After all, the former caterpillar just emerged from its chrysalis. Its newly formed wings are taking its first ever flaps. It must be quite an ordeal. What better place to catch a break than the nose of a young girl.

This is a common scene during a butterfly release at Airlie Gardens.

The Butterfly House at Airlie Gardens completed a summer-long schedule of releases last Saturday. In the summer, butterflies were released on Tuesday afternoons, and once school started in September the gardens held the final three releases on Saturday mornings.

The 2,700-square-foot Butterfly House is located in the Tranquility Garden area of Airlie Gardens. The butterflies and moths of the Butterfly House have all they need in the screened-in structure, which also provides visitors an opportunity to see these colorful flying creatures up close.

To provide the best possible habitat, garden caretakers plant a variety of native plants that caterpillars like. Several species of caterpillar are very particular about the plants they eat. For instance, monarch caterpillars only eat milkweed, said Jennifer O’Keefe, Airlie Gardens environmental education coordinator.

“If you are a monarch and you have 100 leaves to choose from, if it’s not milkweed you won’t eat it,” she said. “We also have some passionflower vine. We had several adults laying eggs on the passionflower vine, which was cool. As larvae, they need this plant. If we don’t have larval plants, then we won’t have the adult butterflies flying around.”

Many of the visitors to the butterfly releases are there to learn about what types of plants and food sources their home gardens need to attract butterflies, O’Keefe said.

Several species of butterflies are released in the house, including monarchs, buckeyes and Gulf fritillaries. Giant swallowtails and red admirals are also common. The house also releases luna moths, which are more versatile in their diet and are known to feast on several types of leaves, like sweetgum, persimmons and birch.

The enclosed house and controlled atmosphere at Airlie Gardens helps the insects beat the odds. In the wild, butterflies don’t fare as well.

“For every 100 eggs that the mother butterfly lays, usually only up to three of those make it to be an adult,” O’Keefe said. “That is in part because of diseases. They actually get several different diseases. But they are also great at turning plants into protein for other animals. Birds eat caterpillars, lizards, frogs, all kinds of things eat caterpillars and adult butterflies. They are an important part of the food chain.”

To stock the house with the insects, Airlie Gardens orders the specimens from suppliers, which are generally delivered in their pupal stage, usually while they are in the chrysalis cocoon that will eventually hatch the winged insect.

The butterfly chrysalises are housed in an emergence chamber, a glass housing that lets the newly hatched butterflies crawl from their cocoons while giving onlookers a great vantage point to view the different colors and patterns on their wings.

“The Gulf fritillary is popular because of the silver underside of its wing,” O’Keefe said. “They’re fun to look at up close and see their patterns,”

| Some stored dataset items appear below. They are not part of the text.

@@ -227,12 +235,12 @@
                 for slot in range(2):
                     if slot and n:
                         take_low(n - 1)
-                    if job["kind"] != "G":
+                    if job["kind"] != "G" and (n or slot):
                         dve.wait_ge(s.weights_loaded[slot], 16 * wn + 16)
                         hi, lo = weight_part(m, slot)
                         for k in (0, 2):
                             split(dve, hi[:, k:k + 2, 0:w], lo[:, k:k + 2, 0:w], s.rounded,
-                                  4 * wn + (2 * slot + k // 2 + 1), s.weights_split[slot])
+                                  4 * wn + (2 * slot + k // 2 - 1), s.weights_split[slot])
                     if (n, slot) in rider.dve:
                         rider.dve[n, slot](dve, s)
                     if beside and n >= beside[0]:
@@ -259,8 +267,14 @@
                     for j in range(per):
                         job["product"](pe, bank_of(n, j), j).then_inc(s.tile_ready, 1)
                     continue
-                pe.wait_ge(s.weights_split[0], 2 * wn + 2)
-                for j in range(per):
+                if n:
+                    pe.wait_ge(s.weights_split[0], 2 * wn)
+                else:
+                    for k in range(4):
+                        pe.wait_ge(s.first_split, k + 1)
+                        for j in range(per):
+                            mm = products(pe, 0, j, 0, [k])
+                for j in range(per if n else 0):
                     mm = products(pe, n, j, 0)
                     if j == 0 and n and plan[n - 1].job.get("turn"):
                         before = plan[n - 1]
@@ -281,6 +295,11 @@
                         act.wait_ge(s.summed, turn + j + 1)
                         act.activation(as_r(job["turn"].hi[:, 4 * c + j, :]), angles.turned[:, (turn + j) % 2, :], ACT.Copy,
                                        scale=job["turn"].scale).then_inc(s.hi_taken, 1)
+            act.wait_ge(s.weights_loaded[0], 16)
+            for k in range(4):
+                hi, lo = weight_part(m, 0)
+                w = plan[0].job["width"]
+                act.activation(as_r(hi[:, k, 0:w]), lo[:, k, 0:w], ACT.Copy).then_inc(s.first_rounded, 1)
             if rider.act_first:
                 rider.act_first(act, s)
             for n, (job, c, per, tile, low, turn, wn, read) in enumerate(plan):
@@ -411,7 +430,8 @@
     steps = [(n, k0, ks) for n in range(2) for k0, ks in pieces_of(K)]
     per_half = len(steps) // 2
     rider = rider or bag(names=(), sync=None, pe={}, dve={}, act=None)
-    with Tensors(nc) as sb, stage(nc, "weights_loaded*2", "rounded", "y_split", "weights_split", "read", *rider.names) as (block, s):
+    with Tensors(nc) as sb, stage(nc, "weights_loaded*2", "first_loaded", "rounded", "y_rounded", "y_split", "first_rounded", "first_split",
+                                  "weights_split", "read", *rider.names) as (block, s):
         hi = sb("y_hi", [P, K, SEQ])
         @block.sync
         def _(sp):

The purchased pupal stage specimens are not the only source of butterflies in the garden, as the animals will reproduce on their own. This is evident in the eggs that garden attendants find on the assortment of leaves available in the Butterfly House.

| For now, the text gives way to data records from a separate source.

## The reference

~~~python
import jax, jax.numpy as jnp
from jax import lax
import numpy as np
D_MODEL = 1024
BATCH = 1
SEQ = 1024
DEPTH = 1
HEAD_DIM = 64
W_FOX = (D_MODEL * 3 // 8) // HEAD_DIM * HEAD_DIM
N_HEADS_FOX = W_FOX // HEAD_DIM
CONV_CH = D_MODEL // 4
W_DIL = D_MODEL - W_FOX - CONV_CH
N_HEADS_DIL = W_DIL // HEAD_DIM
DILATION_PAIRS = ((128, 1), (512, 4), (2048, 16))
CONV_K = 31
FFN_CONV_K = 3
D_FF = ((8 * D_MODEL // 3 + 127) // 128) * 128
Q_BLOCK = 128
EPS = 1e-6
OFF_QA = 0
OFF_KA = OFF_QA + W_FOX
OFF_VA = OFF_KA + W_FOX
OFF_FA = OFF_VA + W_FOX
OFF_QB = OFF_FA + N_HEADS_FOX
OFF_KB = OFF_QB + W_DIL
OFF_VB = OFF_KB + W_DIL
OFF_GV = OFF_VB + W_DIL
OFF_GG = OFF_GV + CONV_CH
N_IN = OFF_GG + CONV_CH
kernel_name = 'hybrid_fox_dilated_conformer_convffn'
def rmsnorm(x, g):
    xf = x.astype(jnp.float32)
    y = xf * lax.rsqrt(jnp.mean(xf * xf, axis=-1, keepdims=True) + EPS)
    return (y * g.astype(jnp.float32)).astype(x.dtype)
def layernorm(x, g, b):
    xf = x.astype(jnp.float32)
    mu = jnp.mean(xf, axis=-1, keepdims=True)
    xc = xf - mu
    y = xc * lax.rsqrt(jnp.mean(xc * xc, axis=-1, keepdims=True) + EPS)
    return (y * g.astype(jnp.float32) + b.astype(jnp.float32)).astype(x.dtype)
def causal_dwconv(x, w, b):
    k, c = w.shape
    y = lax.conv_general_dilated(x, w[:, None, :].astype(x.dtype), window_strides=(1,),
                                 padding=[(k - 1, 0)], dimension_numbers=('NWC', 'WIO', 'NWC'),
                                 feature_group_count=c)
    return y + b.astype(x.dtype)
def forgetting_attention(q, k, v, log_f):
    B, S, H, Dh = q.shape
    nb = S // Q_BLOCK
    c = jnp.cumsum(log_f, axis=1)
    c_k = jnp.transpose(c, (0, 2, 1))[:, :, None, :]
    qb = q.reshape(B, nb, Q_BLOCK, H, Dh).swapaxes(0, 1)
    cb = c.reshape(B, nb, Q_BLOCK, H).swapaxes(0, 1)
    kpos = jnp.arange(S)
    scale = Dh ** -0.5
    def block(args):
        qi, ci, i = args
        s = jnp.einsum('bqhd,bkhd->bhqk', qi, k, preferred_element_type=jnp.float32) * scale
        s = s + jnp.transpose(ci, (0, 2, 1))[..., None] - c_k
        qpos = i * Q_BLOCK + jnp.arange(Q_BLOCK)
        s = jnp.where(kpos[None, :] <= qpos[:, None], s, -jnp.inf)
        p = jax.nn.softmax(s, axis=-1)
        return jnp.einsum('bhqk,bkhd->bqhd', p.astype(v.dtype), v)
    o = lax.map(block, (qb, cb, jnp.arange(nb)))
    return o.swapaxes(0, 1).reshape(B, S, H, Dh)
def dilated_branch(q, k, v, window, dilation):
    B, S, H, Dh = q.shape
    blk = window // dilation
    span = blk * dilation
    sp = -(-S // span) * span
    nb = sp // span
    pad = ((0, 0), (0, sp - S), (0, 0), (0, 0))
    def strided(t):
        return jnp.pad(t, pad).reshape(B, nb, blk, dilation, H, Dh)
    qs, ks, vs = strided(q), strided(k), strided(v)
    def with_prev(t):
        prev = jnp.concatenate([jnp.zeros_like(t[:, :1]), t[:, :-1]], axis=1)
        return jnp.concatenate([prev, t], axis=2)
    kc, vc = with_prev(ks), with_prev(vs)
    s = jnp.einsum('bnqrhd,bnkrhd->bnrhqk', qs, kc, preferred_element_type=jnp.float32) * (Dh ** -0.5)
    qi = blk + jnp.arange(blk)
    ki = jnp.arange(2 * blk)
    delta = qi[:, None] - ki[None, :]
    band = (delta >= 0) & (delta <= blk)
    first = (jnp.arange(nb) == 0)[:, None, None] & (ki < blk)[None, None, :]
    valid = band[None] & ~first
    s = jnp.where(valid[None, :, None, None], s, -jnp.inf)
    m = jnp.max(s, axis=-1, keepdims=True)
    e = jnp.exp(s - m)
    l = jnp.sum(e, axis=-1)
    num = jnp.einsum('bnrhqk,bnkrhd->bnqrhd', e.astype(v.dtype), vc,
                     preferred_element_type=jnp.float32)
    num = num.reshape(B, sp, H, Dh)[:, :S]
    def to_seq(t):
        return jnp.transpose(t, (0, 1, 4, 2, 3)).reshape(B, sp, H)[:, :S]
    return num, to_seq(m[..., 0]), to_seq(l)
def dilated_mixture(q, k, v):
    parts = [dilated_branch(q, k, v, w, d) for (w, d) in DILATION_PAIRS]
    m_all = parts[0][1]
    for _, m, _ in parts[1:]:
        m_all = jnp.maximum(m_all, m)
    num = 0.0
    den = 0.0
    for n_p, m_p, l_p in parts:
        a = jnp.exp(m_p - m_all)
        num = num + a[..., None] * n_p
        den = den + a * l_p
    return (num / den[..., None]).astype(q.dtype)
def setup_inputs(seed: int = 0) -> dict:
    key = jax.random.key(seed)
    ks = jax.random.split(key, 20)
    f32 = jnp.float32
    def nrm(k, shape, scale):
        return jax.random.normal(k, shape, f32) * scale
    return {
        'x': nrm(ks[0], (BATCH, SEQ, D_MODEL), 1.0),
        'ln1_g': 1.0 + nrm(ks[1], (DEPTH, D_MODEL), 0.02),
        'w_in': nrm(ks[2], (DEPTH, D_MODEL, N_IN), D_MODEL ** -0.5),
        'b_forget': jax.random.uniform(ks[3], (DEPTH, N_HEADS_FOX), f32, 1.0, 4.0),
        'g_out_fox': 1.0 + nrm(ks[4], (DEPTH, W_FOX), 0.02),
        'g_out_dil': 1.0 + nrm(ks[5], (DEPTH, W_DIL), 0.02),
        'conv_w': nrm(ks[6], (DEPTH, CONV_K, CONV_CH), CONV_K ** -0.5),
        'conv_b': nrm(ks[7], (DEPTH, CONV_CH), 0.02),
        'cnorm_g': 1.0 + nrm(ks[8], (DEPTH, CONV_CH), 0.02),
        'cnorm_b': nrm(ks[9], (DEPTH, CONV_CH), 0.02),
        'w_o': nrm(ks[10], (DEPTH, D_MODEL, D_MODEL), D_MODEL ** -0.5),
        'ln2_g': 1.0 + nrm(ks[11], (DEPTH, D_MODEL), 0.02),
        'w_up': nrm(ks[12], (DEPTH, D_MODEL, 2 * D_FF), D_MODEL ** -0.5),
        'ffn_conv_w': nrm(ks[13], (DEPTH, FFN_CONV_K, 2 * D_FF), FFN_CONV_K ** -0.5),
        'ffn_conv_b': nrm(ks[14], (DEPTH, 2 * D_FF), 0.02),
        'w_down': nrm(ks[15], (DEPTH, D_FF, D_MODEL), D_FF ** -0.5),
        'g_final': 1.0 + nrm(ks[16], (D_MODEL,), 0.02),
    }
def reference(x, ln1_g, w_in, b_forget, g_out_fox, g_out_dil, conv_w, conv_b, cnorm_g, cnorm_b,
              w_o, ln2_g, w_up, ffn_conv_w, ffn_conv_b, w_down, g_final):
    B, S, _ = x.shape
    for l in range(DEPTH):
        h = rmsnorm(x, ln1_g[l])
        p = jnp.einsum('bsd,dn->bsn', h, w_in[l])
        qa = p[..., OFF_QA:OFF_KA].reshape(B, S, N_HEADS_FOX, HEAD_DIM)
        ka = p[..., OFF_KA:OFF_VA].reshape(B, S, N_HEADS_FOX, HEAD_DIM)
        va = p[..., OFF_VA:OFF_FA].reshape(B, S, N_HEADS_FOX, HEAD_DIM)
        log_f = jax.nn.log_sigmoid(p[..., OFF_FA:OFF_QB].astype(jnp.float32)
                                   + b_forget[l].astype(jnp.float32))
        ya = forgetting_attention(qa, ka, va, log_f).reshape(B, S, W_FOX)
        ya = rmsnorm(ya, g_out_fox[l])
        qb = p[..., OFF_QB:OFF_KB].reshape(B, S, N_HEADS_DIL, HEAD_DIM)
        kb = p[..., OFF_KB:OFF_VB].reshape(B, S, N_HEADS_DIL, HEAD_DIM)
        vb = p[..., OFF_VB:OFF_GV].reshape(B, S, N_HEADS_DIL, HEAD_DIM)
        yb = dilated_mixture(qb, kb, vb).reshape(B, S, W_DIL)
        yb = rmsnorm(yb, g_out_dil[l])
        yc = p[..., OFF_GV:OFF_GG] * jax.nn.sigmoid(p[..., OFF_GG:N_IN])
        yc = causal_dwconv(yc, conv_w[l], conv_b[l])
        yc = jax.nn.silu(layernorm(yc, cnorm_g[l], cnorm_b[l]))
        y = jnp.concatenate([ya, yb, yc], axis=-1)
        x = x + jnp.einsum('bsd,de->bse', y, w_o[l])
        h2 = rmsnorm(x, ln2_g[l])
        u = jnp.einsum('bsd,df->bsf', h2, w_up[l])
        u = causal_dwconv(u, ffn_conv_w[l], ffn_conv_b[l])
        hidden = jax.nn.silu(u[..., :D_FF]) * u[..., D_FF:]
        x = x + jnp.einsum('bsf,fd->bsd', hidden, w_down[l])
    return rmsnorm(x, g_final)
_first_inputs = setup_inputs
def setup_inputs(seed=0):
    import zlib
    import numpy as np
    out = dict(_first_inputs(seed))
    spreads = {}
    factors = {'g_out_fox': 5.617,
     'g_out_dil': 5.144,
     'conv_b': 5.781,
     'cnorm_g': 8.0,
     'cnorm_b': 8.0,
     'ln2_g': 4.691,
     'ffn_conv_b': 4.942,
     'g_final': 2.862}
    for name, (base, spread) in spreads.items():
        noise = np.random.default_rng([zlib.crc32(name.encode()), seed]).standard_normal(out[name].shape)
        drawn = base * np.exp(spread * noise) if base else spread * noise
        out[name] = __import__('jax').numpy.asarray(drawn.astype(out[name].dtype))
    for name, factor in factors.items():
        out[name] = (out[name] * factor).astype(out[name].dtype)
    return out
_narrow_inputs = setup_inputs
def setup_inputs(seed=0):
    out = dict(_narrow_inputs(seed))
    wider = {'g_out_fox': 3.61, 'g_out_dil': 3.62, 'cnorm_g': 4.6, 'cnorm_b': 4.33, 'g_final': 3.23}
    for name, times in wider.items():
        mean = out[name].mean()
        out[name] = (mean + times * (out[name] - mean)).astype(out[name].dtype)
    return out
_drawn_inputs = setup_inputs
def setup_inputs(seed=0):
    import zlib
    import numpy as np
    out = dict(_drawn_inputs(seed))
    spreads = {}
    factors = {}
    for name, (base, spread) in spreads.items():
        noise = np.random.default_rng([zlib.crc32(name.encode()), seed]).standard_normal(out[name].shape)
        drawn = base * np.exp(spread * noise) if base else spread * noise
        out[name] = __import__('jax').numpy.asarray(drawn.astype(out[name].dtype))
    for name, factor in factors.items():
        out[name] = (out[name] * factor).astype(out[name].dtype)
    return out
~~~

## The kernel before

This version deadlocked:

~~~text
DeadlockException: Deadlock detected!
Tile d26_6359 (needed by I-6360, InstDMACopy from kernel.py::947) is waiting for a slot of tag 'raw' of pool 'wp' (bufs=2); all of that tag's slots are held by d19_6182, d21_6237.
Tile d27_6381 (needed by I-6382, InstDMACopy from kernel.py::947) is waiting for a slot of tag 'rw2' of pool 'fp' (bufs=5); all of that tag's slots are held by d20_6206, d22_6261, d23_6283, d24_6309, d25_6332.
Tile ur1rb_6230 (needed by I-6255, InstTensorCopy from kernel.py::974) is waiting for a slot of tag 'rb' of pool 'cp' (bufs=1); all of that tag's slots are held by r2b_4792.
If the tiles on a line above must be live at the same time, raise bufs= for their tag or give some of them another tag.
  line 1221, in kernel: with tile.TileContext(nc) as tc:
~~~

Sometimes, staff at the gardens won’t recognize the kinds of eggs laid on the plants.

“We call those question mark eggs,” O’Keefe said.

Once a caterpillar becomes a butterfly, it will broaden its diet and try new things, especially different nectars. Besides the leafy plants that caterpillars feed on, the Butterfly House also grows several flowering plants for the butterflies to draw nectar.

“Caterpillars only eat certain kinds of leaves and can be super picky,” O’Keefe said. “But once they’re butterflies, they’ll open up and get their minerals from nectar, dung and other places.”

The butterflies also like some of the special treats that the Butterfly House staff offer them.

“Fruit punch Gatorade is a pretty popular favorite among the butterflies,” O’Keefe said. “Even those that don’t like nectar will like the Gatorade.”

O’Keefe added that apple slices are another favorite for butterflies.

While there aren’t any more releases scheduled this year, visitors to the Butterfly House still have a few days left to encounter the various breeds that are housed there. The Butterfly House will close Oct. 15, opening again April 15, 2016.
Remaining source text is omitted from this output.